Internal combustion engines need continuous, long-term, testing to ensure their safety and suitability. Round-the-clock monitoring, with automatic shut down should a danger level be crossed, is a common task for an unattended data acquisition system.
The test procedure runs the engine slowly for part of every hour, and at full speed for the rest of the hour. The timings simulate the typical use of the engine: a tractor engine might be idly ticking over for 55 minutes and at full speed for 5 minutes for example. This is called the duty cycle and measures durability (tickover) and performance (full speed).
During the length of the test, which is often several months, a range of measurements are taken. These include fuel consumption, fuel temperature, top hose temperature, oil pressure, torque, exhaust back pressure, engine speed and smoke test.
Transducers convert signals from the engine into a form the data acquisition hardware can understand - normally voltage, sometimes current. For example, to measure pressure, an air or oil hose runs 3 or 4 metres from the engine to a pressure transducer. The transducer has a diaphragm that converts the pressure into an electrical signal we can measure.
Temperatures are often measured with K-type thermocouples. These are robust and cheap, and sufficiently accurate for the task.
Speed is measured in revolutions per minute by a tachometer. This produces either a voltage output, or a pulse output. You need a counter interface module to handle the pulse output.
You wire the transducers to the data acquisition interface. This is often remote from the computer and connected to it over an RS485 cable. RS485 allows long distances between the test site and the PC (around 1000 metres) - protecting the PC from unsuitable environments. It also lets you distribute several data acquisition devices around the site, connecting them all to one cable and computer.

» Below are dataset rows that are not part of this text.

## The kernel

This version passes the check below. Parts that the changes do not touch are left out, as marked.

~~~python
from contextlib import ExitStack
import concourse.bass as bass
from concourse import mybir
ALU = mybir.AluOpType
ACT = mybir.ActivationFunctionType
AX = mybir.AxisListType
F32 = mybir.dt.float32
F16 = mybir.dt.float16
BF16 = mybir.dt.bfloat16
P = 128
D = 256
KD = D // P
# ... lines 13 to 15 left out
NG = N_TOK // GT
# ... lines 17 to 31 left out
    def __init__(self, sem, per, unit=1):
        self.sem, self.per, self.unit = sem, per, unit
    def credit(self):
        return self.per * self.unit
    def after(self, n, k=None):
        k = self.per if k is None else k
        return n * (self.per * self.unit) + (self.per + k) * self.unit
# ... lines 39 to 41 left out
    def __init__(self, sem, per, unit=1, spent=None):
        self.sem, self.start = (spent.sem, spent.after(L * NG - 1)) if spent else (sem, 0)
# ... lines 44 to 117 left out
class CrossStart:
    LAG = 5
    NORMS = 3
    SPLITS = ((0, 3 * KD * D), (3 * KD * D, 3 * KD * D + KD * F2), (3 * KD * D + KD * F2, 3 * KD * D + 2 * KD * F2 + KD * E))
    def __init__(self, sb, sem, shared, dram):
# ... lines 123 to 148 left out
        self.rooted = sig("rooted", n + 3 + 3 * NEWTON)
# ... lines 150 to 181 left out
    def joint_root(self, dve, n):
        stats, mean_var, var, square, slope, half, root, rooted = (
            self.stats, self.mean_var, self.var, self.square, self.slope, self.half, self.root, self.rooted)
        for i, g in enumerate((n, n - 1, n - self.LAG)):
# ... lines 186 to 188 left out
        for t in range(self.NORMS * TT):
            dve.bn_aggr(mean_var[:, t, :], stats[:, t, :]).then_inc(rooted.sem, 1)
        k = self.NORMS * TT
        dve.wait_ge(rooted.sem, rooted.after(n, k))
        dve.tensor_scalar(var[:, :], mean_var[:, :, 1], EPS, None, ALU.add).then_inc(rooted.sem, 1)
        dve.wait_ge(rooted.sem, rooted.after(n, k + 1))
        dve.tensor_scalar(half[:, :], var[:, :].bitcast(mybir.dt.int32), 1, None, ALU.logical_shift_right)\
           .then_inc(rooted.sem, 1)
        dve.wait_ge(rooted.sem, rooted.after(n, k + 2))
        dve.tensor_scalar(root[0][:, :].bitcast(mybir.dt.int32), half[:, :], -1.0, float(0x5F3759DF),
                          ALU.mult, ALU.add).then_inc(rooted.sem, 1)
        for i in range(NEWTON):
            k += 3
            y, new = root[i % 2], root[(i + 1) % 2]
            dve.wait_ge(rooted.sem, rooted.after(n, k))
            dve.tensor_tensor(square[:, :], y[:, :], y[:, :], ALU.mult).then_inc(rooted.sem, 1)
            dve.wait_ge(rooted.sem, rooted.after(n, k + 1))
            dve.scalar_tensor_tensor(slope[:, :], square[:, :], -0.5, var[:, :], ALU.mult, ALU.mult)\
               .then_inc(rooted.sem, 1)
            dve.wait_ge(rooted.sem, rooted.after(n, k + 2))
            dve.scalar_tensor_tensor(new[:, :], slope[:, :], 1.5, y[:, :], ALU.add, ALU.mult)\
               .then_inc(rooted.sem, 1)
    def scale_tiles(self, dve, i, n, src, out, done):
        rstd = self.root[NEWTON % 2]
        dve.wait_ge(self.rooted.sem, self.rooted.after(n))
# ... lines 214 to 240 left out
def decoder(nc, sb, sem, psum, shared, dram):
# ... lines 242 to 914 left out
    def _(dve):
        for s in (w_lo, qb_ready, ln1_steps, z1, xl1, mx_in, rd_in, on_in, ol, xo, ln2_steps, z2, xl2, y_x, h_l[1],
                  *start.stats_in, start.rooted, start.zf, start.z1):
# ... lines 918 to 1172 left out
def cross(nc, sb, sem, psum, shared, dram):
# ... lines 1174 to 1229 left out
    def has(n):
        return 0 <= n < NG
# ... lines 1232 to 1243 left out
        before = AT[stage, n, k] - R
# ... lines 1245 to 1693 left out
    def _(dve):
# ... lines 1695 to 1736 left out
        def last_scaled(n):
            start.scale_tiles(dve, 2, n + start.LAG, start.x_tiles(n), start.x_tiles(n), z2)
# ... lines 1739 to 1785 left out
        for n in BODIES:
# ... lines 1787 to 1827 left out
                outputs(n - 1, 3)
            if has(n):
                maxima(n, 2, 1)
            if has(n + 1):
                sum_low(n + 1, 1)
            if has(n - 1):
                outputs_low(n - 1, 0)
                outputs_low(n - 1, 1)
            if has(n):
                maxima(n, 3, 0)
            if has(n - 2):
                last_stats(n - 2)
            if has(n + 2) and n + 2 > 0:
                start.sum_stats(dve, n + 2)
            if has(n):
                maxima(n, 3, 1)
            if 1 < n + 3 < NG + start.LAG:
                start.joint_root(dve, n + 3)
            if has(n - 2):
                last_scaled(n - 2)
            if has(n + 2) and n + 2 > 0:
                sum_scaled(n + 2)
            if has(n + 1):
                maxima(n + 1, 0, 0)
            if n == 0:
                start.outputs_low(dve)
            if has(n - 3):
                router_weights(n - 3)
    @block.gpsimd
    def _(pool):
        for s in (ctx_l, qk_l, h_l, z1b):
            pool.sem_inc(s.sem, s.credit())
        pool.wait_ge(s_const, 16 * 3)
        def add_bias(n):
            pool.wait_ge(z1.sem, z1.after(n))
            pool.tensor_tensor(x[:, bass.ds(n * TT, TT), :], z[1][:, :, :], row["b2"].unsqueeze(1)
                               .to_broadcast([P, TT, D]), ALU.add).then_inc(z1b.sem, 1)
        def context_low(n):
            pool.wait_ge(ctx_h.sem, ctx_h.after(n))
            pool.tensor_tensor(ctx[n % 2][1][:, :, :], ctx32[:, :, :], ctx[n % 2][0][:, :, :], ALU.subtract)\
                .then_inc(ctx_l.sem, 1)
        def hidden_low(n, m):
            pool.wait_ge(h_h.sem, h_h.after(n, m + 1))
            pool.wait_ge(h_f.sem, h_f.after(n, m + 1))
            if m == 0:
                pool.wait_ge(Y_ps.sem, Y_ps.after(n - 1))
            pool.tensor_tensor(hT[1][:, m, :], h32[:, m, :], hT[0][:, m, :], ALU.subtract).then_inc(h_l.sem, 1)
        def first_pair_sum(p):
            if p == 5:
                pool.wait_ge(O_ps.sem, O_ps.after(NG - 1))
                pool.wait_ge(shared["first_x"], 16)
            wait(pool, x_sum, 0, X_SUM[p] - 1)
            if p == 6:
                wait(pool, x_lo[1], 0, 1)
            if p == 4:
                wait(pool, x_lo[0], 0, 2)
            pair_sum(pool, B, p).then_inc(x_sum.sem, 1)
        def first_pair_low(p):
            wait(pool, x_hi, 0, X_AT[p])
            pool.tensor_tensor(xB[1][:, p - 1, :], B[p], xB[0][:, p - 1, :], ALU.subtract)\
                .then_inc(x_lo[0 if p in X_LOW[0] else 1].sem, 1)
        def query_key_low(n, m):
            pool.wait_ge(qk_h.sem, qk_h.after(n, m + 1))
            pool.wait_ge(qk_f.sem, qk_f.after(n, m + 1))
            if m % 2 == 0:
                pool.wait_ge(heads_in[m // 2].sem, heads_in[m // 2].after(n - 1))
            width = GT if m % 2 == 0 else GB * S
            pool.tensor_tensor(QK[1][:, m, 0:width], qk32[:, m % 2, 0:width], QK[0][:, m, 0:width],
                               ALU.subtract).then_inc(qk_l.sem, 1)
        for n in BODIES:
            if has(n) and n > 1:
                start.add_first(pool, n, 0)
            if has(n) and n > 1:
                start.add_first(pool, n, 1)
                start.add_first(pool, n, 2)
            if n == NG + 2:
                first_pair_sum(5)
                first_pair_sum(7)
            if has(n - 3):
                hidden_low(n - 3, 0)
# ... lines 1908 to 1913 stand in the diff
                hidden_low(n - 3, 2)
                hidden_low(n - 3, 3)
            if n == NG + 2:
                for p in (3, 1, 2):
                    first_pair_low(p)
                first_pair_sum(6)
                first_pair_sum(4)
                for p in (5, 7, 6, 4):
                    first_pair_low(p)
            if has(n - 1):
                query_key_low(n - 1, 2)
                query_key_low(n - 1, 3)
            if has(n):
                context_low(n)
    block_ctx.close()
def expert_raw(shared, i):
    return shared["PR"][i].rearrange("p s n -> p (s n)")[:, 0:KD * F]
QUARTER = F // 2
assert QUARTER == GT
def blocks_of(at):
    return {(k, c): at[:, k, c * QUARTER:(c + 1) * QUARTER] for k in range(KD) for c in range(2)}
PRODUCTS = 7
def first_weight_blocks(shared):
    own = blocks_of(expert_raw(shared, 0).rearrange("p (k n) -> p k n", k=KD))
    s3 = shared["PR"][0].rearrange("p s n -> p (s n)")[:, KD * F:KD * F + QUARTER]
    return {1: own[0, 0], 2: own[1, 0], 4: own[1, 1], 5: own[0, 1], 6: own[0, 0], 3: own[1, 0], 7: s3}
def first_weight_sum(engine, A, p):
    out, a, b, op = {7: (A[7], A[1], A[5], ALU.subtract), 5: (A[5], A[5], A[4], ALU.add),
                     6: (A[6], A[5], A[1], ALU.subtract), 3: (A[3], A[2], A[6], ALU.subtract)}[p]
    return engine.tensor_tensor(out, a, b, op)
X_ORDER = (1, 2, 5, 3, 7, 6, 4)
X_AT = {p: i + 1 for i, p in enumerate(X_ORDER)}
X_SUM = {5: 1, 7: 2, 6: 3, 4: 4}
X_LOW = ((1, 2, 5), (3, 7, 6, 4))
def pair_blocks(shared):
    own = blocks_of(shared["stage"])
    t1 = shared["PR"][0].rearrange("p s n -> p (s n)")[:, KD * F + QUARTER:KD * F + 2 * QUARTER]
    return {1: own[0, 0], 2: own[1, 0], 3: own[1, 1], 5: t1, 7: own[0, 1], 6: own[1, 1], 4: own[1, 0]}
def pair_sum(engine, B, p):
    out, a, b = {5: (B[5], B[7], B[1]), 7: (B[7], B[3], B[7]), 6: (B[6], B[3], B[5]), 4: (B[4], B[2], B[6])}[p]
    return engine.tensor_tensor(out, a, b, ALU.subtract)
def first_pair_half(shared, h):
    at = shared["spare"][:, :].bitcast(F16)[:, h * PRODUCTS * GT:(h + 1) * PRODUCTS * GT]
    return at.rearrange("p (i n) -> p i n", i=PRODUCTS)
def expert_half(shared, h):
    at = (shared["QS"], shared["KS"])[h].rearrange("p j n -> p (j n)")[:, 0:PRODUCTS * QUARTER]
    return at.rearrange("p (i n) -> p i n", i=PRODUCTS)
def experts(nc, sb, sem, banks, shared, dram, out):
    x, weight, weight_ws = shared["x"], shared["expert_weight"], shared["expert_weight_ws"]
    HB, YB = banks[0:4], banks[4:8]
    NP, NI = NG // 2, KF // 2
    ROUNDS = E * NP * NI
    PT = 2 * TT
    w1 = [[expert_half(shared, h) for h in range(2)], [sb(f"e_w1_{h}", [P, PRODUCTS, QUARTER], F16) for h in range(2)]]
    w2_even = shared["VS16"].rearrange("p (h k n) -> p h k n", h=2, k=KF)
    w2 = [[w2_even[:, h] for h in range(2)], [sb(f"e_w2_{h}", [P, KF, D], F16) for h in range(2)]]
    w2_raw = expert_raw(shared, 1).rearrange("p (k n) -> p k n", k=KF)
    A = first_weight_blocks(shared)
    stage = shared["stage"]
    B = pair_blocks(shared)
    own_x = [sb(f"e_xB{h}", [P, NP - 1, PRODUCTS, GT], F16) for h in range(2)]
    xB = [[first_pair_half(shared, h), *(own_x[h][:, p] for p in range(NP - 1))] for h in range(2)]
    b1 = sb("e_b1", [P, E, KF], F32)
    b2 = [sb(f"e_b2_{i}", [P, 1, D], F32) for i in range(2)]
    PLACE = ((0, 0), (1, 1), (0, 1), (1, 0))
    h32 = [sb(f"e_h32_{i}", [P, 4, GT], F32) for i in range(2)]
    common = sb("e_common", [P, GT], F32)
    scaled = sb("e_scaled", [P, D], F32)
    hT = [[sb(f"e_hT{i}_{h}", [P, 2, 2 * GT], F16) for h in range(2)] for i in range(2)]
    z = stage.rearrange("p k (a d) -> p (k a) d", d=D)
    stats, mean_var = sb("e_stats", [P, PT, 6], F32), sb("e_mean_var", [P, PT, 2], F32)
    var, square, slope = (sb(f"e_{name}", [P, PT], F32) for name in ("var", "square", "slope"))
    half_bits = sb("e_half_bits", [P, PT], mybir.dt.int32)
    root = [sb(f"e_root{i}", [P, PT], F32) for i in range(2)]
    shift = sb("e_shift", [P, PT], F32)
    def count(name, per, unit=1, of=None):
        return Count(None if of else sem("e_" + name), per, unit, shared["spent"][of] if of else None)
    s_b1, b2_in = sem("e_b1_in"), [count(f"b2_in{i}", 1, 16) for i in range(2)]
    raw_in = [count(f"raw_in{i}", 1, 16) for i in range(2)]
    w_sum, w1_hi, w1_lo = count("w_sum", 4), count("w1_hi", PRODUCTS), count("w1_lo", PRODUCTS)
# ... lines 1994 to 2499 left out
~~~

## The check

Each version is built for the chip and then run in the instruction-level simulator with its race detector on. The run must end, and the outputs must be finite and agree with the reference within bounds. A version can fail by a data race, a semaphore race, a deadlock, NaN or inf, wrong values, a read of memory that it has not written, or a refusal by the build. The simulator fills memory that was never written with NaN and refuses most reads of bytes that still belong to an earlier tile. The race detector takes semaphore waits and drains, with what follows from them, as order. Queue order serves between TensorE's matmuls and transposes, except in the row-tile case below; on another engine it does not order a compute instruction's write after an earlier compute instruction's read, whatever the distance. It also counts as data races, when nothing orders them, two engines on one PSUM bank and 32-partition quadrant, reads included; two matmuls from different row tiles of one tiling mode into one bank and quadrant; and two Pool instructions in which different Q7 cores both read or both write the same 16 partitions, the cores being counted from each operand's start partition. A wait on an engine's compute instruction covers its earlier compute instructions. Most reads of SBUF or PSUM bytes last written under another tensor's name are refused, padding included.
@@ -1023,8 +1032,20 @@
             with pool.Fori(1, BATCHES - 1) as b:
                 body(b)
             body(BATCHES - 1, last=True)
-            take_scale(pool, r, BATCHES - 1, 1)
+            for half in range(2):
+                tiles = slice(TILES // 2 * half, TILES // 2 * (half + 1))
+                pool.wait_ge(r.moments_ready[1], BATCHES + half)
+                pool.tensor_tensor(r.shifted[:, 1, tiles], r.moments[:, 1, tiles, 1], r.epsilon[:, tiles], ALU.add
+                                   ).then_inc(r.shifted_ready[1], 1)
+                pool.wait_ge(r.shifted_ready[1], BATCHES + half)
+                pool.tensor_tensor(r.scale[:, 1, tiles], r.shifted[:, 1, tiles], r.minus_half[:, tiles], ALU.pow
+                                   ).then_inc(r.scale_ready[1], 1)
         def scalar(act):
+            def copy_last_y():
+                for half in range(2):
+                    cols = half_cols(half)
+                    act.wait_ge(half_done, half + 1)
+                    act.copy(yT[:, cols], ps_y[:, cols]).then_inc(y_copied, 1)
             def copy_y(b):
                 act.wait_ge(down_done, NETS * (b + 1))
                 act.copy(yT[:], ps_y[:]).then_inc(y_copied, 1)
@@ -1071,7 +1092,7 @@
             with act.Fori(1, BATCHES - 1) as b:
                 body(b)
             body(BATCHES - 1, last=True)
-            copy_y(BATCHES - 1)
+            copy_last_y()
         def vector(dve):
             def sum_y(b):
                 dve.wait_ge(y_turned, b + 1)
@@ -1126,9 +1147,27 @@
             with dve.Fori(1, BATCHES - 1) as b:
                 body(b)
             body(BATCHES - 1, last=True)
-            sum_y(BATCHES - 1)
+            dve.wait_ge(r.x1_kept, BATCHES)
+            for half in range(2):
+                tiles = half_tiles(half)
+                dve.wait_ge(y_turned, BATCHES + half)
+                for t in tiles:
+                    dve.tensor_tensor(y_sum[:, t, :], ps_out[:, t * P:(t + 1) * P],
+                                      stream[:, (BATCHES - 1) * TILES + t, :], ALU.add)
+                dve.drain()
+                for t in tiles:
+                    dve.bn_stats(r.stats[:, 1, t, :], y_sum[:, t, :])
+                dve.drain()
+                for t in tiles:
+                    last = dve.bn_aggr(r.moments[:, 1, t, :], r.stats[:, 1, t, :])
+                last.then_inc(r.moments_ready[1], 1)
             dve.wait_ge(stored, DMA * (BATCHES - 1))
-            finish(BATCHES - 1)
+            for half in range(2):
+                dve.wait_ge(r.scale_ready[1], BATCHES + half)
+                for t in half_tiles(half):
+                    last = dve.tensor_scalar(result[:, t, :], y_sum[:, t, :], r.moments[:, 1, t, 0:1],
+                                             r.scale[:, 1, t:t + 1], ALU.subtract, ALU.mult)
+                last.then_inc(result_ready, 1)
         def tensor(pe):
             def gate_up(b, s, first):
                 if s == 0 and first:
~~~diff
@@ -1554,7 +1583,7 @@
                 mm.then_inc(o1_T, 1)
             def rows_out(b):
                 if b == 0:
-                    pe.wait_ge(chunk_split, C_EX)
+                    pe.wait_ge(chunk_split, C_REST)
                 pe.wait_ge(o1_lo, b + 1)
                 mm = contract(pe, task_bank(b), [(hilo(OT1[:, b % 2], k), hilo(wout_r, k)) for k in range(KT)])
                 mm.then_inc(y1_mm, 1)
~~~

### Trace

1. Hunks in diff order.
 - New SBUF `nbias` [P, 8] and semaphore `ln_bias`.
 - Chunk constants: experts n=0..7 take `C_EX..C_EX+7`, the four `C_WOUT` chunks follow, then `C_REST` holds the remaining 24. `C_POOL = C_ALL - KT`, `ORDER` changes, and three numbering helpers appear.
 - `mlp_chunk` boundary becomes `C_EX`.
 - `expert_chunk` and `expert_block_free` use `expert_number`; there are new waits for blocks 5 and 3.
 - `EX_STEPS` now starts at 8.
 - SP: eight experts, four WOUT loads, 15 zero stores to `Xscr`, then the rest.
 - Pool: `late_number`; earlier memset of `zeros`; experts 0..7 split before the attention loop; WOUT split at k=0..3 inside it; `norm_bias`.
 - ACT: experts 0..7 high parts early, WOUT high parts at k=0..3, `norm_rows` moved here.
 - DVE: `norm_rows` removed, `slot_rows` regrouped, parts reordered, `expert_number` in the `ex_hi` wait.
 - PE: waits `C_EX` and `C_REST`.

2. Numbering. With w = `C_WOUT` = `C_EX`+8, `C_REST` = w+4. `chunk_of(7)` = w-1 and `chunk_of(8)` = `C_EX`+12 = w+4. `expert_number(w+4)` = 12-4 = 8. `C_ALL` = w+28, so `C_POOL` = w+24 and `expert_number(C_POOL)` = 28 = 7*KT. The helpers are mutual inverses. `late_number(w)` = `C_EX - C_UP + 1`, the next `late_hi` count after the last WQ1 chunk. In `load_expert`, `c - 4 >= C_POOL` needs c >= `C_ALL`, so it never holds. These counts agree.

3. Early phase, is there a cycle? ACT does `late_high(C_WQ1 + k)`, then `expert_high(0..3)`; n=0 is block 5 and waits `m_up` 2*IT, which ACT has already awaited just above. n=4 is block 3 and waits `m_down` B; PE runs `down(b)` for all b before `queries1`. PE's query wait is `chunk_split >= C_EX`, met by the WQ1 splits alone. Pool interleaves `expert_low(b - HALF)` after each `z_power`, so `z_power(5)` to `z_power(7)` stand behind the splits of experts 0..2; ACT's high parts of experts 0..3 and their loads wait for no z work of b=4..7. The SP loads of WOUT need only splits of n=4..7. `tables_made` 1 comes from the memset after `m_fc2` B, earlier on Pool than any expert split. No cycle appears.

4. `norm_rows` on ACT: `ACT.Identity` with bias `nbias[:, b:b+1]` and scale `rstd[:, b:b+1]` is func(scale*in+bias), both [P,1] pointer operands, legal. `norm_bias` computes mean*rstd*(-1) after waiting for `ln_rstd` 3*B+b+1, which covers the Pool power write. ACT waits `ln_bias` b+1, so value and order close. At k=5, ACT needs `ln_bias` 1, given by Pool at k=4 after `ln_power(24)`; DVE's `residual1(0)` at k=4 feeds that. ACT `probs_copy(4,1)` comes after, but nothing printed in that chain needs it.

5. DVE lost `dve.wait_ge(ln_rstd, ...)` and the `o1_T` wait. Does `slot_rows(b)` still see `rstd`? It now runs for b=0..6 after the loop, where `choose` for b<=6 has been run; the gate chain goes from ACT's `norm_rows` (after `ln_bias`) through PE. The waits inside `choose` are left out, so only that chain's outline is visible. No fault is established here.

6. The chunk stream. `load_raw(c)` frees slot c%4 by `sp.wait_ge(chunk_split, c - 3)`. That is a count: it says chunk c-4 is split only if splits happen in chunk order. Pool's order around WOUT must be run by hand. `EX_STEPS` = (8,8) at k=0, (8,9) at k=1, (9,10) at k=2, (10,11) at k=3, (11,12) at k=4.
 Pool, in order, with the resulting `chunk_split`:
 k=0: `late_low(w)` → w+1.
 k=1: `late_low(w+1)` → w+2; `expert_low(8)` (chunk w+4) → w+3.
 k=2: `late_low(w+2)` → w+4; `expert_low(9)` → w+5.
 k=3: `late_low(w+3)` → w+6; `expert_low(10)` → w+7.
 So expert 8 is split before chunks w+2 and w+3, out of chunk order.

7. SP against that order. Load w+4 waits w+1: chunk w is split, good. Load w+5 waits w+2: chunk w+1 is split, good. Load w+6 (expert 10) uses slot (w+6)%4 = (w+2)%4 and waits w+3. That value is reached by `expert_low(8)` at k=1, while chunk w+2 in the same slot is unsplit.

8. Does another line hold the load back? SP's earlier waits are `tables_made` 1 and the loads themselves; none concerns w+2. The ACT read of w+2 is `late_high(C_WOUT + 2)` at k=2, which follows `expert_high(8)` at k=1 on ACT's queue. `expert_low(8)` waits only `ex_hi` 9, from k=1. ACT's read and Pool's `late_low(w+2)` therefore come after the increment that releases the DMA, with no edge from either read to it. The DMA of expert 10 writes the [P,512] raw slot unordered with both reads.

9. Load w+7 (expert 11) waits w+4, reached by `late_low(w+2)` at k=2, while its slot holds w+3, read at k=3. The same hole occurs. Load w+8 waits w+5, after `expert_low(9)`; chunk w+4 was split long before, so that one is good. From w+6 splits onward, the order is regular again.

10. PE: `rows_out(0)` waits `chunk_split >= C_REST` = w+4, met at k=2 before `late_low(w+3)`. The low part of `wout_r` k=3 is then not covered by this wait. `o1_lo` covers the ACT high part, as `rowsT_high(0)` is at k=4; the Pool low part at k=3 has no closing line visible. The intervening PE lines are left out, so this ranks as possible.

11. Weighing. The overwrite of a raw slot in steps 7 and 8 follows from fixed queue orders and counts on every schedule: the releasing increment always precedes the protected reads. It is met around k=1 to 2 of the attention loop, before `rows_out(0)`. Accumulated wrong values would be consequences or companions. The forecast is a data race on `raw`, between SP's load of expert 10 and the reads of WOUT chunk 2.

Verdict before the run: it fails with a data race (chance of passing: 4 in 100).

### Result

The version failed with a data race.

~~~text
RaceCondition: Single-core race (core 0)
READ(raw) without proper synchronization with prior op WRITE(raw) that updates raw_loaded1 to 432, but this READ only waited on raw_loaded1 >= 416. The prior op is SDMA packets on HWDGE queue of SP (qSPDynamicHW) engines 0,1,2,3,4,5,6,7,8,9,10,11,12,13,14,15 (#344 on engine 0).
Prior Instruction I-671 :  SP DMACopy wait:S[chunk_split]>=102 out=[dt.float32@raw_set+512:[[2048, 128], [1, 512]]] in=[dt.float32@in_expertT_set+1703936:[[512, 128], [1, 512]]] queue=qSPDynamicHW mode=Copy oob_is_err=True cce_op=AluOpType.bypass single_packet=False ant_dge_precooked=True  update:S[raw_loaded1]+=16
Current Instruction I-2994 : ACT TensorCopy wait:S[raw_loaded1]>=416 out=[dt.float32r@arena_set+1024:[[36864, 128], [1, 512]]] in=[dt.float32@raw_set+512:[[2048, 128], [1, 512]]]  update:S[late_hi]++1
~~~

It is quite a slow communication link (handling around 35 samples per second), but for product testing such as this high speeds are not needed.
How often measurements are taken from the engine, and what happens if a measurement exceeds its danger level, is controlled by Windmill software. If, say, 6 engines are being tested by one PC, the software typically logs around 200 measurements every minute. Once an hour the software tells the engines to increase speed to maximum revolutions. It does this by sending control signals down analogue output channels. After a specified time it tells the engine to return to tickover speed. The software provides permanent records of how key parameters have changed, highlighting any long term drifts. Importantly, the software shuts the engine down should, say, oil pressure be lost - saving the engine from irrevocable damage.
A computerised data acquisition system brings considerable advantages to product testing. As the tests run continually it saves a great deal of time. It also relieves people from monitoring the test, saving many months of labour. It is consistently accurate - all readings taken at the same time with no transcription errors. It can automatically generate comprehensive reports, on any computer on the network that you choose.